Xchanging has acquired AR's gross assets of €6.3 million and net assets of €2.6 million.  Revenues for Kedrios and AR in 2011 were €12.5 million and  €14.9 million  respectively. The pre-tax profit attributable to AR was €3.3 million for the year ended 31 December 2011, and averaged €2.6 million over the last 3 years.  The acquisition is anticipated to be earnings accretive, on an adjusted basis, from 2013 onwards.
 
Immediately prior to the acquisition Xchanging recapitalised Kedrios with €12.85 million which diluted the shareholding of partner SIA S.p.A. ("SIA") from 49% down to 1.3%. This dilution contributes to the stated objective of simplifying Xchanging's corporate structure by reducing this minority interest significantly. 
 
The contingent payments for the acquisition of AR are subject to achieving certain performance criteria as follows:
 
  • The First Contingent Payment is subject to certain technology migration criteria being achieved;
  • The Second Contingent Payment is subject to the achievement of certain operating profit targets of the combined business for the year ending 31 December 2014. The full payout would be made when the combined operating profit of Kedrios and AR reaches €12.5 million. This is payable in increments as follows:
a)   Between €0.0 and €9.64 million will be paid pro rata for 2014 operating profit of between €0.0 million to €6.0 million; and
b)   €0.30 will be paid for each incremental €1 of 2014 operating profit achieved above €6.0 million up to €8.0 million; and
c)   €0.50 will be paid for each incremental €1 of 2014 operating profit achieved above €8.0 million up to €12.5 million.
 
The four majority shareholders of AR were also directors of AR. They will remain with the combined business to ensure continuity and to support achievement of the performance criteria described above.

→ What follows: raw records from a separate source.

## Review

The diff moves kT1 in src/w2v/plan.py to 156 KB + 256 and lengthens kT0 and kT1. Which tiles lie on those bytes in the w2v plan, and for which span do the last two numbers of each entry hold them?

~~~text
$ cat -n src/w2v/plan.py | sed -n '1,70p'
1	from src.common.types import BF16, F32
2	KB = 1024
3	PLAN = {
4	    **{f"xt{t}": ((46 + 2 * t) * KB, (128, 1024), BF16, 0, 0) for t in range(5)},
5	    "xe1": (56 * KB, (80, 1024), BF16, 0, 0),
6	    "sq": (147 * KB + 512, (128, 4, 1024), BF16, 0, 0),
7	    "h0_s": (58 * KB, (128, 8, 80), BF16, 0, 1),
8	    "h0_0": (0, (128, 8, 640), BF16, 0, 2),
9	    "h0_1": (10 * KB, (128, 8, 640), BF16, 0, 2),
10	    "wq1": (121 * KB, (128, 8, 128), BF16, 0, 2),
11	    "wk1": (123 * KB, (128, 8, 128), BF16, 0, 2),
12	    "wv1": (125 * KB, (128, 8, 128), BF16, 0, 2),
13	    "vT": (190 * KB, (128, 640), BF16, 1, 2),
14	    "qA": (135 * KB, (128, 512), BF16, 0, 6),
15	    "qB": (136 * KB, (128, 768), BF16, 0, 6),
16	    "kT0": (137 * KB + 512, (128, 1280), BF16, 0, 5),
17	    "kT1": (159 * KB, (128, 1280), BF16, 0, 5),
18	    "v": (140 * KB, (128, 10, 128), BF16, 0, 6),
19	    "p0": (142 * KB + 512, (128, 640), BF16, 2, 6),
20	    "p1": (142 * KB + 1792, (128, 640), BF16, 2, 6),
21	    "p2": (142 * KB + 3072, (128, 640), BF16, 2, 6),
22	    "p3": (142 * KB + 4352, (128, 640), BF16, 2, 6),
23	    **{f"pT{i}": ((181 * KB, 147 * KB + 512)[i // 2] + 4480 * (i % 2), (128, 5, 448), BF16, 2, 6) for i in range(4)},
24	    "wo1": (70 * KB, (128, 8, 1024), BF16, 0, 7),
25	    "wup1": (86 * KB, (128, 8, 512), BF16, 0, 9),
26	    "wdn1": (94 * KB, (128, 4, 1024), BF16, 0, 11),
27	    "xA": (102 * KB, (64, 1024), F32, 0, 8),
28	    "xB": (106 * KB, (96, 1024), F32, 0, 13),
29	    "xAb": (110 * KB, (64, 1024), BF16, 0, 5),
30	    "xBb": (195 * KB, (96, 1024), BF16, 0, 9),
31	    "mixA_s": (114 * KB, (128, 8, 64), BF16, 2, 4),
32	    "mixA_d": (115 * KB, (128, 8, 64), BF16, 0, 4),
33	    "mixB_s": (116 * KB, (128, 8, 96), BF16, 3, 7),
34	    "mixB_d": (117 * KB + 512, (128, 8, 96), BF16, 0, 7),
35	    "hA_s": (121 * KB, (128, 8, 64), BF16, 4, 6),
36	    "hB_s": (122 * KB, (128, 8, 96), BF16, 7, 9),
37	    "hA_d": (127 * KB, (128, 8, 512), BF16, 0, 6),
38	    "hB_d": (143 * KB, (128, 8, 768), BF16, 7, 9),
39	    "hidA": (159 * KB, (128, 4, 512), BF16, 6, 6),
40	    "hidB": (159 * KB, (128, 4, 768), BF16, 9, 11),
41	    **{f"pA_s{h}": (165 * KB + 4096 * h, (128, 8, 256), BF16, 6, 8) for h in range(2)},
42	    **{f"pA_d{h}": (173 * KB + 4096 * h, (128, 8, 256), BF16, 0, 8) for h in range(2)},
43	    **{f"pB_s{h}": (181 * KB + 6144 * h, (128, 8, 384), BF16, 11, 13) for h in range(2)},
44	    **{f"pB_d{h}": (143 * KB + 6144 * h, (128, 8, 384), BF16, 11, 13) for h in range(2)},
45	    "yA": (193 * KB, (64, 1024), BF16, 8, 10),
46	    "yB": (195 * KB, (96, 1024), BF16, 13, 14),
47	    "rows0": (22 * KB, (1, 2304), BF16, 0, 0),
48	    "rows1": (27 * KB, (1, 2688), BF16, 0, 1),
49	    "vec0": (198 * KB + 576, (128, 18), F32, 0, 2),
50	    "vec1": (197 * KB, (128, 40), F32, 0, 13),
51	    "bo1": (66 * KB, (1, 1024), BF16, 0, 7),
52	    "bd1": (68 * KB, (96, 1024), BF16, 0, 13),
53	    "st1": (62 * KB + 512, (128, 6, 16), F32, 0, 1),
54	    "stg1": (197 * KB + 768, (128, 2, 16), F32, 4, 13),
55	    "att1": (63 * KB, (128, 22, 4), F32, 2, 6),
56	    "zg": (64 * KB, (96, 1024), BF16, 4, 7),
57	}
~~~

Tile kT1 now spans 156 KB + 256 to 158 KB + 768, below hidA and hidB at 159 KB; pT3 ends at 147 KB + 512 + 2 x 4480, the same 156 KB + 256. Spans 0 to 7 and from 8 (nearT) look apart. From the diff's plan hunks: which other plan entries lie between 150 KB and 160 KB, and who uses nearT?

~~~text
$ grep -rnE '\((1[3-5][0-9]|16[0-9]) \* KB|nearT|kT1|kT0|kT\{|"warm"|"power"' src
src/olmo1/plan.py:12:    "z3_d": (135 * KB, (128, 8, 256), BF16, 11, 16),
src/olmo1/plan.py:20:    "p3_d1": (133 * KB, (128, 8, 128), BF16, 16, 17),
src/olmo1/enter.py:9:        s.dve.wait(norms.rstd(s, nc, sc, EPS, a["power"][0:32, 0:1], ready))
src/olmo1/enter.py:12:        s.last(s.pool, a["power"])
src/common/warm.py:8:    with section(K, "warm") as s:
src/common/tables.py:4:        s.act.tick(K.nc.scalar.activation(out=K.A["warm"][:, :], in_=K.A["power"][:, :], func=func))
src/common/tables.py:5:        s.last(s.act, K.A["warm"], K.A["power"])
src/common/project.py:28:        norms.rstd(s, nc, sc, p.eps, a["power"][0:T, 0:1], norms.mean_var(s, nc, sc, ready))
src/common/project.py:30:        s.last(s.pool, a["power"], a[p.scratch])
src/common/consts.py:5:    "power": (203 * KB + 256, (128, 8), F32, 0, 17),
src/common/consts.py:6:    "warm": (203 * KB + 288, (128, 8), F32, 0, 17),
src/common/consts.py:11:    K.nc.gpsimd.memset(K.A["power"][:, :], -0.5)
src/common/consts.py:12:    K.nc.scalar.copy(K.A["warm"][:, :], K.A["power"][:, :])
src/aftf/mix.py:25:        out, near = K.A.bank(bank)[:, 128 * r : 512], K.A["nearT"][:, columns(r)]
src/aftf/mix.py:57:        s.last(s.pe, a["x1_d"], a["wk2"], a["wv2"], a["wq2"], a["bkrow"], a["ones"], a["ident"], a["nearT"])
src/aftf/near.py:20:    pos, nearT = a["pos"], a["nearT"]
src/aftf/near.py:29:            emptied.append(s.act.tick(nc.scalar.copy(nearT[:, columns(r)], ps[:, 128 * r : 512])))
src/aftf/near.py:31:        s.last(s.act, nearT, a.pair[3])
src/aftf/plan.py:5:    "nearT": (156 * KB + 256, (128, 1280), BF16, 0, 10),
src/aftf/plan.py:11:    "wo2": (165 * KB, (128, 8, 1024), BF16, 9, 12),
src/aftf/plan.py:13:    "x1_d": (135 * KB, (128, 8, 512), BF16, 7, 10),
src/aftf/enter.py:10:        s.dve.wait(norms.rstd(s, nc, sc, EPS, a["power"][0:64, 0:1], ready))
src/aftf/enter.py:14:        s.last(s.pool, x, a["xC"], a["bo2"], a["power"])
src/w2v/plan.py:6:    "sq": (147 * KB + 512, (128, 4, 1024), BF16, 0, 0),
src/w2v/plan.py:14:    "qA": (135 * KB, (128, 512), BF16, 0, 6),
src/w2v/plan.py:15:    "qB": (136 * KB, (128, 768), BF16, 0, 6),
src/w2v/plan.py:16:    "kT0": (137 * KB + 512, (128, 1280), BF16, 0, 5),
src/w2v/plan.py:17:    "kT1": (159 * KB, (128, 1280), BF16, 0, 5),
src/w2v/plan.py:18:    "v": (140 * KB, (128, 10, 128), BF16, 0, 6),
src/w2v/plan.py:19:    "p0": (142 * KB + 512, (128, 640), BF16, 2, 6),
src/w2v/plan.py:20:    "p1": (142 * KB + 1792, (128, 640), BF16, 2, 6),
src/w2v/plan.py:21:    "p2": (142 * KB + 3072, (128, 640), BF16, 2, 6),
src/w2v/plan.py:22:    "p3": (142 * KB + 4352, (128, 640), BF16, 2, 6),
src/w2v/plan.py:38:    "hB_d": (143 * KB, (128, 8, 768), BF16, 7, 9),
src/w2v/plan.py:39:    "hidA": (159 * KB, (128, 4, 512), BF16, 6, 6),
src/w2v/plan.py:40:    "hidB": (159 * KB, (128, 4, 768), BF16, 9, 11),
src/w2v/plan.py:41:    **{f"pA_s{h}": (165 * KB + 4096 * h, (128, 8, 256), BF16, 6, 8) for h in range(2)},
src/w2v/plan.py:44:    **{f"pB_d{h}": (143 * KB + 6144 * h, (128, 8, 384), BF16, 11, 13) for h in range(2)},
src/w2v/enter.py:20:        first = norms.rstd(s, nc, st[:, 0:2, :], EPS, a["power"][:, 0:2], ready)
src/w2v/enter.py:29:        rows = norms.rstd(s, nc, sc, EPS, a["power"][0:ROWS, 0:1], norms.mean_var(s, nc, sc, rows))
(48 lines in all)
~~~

The four directors are: Stefano Brioschi, who will become co-CEO of the newly combined business, alongside the current Kedrios CEO; Peter Arnold, who will also become a director of the combined business; and Michele Hessel and Roberto Roncoroni who will continue to support the combined business.
 
Under the existing agreements with SIA, Xchanging requires SIA's approval should it wish to transfer ownership of its shares in Kedrios.  With respect to SIA's remaining 1.3% shareholding in Kedrios, SIA have a put option which can be exercised from January 2014 and Xchanging have a call option which can be exercised from January 2016. 
 
In a separate transaction Xchanging and SIA have agreed proposed amendments ('Amendments') to the transfer rights of Xchanging and the timing on when the put and call options can be exercised.  These Amendments mean (i) that Xchanging would be able to transfer ownership of its shares in Kedrios without the approval of SIA; and (ii) in the event of such a transfer occurring, either party would be entitled to exercise their respective put or call option at that time.
 
SIA is classified as a related party by the UK Listing Authority as a result of their 49% shareholding in Kedrios immediately prior to the recapitalisation and acquisition. The Amendments are therefore classified as a related party transaction by the UK Listing Authority and are conditional on the approval of Xchanging shareholders at a general meeting of Xchanging.
 
A circular setting out further details of the Amendments, together with the notice to convene a general meeting and the form of proxy for use at the general meeting, will be posted to Xchanging shareholders as soon as practicable.
 
Commenting on today's announcement, Ken Lever, Xchanging's CEO said: "The opportunity to acquire AR has enabled us to resolve the weak strategic position of Kedrios and to create a strong combined business with scale and strong profitability.  We are delighted to have this foundation from which to establish a market leading position in the industry in Italy."     
 
Commenting on the acquisition, Stefano Brioschi, AR's CEO said: "We are delighted to become part of Xchanging. The combined market presence of AR and Xchanging will enable us to provide a better quality service to our combined customer base."